Temporal and sequential transcriptional dynamics define lineage shifts in corticogenesis
Tanzila Mukhtar, Jérémie Breda, Manal A. Adam, Marcelo Boareto, Pascal Grobecker, Zahra Karimaddini, Alice Grison, Katja Eschbach, Chandrasekhar Ramakrishnan, Swen Vermeul, Michał Okoniewski, Mikhail Pachkov, Corey C. Harwell, Suzana Atanasoski, Christian Beisel, Dagmar Iber, Erik van Nimwegen, Verdon Taylor
Abstract
The cerebral cortex contains billions of neurons, and their disorganization or misspecification leads to neurodevelopmental disorders. Understanding how the plethora of projection neuron subtypes are generated by cortical neural stem cells (NSCs) is a major challenge. Here, we focused on elucidating the transcriptional landscape of murine embryonic NSCs, basal progenitors (BPs), and newborn neurons (NBNs) throughout cortical development.

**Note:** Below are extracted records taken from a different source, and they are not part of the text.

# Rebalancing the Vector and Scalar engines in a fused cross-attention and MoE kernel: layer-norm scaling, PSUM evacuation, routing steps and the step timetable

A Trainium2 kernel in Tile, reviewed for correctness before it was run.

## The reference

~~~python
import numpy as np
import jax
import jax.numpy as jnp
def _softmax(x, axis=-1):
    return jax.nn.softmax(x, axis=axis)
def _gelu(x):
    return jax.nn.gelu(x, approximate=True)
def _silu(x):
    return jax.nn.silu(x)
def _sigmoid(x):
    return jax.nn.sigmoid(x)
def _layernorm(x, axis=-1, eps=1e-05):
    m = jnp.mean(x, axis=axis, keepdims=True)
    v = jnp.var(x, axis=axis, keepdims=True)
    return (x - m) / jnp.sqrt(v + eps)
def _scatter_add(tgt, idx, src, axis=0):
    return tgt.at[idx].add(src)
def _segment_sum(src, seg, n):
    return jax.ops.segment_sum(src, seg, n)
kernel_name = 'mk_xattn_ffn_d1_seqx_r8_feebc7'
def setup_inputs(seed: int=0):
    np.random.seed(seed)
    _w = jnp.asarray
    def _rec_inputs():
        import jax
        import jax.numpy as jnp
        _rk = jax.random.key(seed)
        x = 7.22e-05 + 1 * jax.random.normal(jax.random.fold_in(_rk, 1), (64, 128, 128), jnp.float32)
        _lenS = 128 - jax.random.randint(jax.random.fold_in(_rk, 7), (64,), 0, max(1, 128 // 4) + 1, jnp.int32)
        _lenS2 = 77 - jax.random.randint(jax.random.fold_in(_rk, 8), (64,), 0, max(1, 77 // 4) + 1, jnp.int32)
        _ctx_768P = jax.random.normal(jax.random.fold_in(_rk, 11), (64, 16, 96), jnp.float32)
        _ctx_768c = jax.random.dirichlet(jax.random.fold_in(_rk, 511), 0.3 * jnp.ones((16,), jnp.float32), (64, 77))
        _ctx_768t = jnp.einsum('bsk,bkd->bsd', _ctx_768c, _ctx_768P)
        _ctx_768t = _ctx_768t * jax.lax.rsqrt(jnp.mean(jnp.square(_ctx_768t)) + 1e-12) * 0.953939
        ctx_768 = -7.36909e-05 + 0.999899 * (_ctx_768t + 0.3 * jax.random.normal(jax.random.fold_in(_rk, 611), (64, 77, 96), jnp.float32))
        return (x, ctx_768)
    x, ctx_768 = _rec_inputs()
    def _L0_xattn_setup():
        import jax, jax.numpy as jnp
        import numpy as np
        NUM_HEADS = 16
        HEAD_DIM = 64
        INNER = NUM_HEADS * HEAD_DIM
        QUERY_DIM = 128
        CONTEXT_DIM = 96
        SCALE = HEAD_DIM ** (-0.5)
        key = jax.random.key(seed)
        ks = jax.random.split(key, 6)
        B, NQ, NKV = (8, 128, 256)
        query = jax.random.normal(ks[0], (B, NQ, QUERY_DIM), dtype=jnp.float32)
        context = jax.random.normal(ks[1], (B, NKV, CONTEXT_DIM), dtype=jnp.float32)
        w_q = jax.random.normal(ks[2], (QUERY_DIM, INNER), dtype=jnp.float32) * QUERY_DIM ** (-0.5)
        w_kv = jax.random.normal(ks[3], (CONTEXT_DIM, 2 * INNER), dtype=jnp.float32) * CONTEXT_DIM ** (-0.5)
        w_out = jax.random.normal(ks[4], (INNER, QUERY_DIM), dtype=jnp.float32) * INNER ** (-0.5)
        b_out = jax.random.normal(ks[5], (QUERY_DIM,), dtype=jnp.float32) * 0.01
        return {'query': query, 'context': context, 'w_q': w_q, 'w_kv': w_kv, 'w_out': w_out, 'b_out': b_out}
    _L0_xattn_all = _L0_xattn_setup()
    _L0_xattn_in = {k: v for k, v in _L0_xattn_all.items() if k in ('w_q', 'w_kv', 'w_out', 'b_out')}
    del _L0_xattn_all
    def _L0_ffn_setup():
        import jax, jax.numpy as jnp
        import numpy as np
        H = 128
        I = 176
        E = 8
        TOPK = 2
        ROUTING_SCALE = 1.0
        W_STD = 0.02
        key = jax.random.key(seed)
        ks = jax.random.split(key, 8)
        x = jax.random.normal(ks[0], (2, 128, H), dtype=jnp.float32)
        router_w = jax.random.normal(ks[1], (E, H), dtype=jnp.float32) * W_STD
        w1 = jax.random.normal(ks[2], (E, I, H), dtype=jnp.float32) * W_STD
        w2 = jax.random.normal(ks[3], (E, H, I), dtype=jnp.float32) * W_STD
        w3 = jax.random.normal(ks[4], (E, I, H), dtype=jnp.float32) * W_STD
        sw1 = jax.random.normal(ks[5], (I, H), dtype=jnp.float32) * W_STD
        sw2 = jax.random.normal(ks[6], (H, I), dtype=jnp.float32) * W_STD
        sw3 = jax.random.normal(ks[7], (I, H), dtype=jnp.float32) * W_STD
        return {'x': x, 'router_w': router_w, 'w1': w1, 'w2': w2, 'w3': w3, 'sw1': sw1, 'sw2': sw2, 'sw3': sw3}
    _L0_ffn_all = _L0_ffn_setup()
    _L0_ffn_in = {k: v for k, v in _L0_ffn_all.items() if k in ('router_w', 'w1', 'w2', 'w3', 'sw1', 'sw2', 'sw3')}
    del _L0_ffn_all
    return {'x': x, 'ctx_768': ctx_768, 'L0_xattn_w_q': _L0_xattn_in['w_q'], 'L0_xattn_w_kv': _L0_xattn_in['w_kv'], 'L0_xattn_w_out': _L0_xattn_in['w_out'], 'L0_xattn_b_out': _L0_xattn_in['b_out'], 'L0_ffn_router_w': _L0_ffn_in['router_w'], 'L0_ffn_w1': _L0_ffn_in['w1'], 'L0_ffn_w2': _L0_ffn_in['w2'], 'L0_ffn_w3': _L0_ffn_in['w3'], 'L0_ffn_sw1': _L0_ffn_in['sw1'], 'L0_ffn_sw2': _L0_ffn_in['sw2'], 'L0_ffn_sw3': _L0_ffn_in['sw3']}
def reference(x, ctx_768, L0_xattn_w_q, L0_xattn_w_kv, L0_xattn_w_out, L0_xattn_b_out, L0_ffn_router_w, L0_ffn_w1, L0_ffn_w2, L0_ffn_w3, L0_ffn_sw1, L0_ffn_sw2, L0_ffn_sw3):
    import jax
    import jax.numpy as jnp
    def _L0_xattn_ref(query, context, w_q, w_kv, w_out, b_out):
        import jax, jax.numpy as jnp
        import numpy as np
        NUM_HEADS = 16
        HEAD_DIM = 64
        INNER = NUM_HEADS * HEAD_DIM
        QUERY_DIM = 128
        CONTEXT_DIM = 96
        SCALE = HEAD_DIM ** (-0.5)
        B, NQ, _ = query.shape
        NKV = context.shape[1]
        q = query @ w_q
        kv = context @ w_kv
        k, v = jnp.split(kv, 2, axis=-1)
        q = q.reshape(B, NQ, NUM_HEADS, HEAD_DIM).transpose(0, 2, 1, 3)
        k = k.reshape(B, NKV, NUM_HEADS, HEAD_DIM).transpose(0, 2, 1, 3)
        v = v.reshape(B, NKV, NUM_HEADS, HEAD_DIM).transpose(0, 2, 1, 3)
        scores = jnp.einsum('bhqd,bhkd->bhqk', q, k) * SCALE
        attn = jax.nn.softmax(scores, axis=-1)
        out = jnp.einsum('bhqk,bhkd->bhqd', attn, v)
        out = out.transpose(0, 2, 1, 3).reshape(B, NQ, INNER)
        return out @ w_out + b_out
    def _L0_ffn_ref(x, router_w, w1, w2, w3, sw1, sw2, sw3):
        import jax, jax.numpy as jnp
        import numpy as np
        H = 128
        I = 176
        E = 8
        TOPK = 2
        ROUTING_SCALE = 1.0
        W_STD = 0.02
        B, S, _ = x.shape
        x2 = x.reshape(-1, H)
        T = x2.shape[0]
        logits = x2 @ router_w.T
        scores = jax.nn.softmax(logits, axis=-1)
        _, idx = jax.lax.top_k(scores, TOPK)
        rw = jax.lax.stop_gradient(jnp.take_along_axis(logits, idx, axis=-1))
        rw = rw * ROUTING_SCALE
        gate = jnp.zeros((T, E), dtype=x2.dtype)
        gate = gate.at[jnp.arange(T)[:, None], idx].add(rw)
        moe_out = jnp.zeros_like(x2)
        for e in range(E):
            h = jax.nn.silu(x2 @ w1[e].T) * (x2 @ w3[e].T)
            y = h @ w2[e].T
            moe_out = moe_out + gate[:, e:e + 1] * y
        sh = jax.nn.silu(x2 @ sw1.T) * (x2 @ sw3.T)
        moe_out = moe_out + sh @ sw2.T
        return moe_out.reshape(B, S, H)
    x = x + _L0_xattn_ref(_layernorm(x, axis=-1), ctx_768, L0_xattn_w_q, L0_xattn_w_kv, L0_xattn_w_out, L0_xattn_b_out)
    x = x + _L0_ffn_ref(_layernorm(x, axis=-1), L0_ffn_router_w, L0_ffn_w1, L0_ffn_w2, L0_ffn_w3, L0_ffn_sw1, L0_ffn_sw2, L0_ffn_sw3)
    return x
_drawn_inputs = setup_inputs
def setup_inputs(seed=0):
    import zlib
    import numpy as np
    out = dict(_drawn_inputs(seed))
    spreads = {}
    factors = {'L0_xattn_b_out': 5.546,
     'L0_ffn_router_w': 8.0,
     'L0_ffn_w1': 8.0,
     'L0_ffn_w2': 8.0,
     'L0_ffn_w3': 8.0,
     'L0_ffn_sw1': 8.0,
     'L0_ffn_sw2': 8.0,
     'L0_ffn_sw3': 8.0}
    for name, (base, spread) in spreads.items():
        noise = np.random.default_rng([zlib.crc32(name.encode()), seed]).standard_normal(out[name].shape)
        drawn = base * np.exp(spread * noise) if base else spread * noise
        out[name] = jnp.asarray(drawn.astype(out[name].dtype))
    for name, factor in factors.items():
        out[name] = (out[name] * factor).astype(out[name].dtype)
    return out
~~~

We uncover dynamic shifts in transcriptional space over time and heterogeneity within each progenitor population. We identified signature hallmarks of NSC, BP, and NBN clusters and predict active transcriptional nodes and networks that contribute to neural fate specification. We find that the expression of receptors, ligands, and downstream pathway components is highly dynamic over time and throughout the lineage implying differential responsiveness to signals. Thus, we provide an expansive compendium of gene expression during cortical development that will be an invaluable resource for studying neural developmental processes and neurodevelopmental disorders.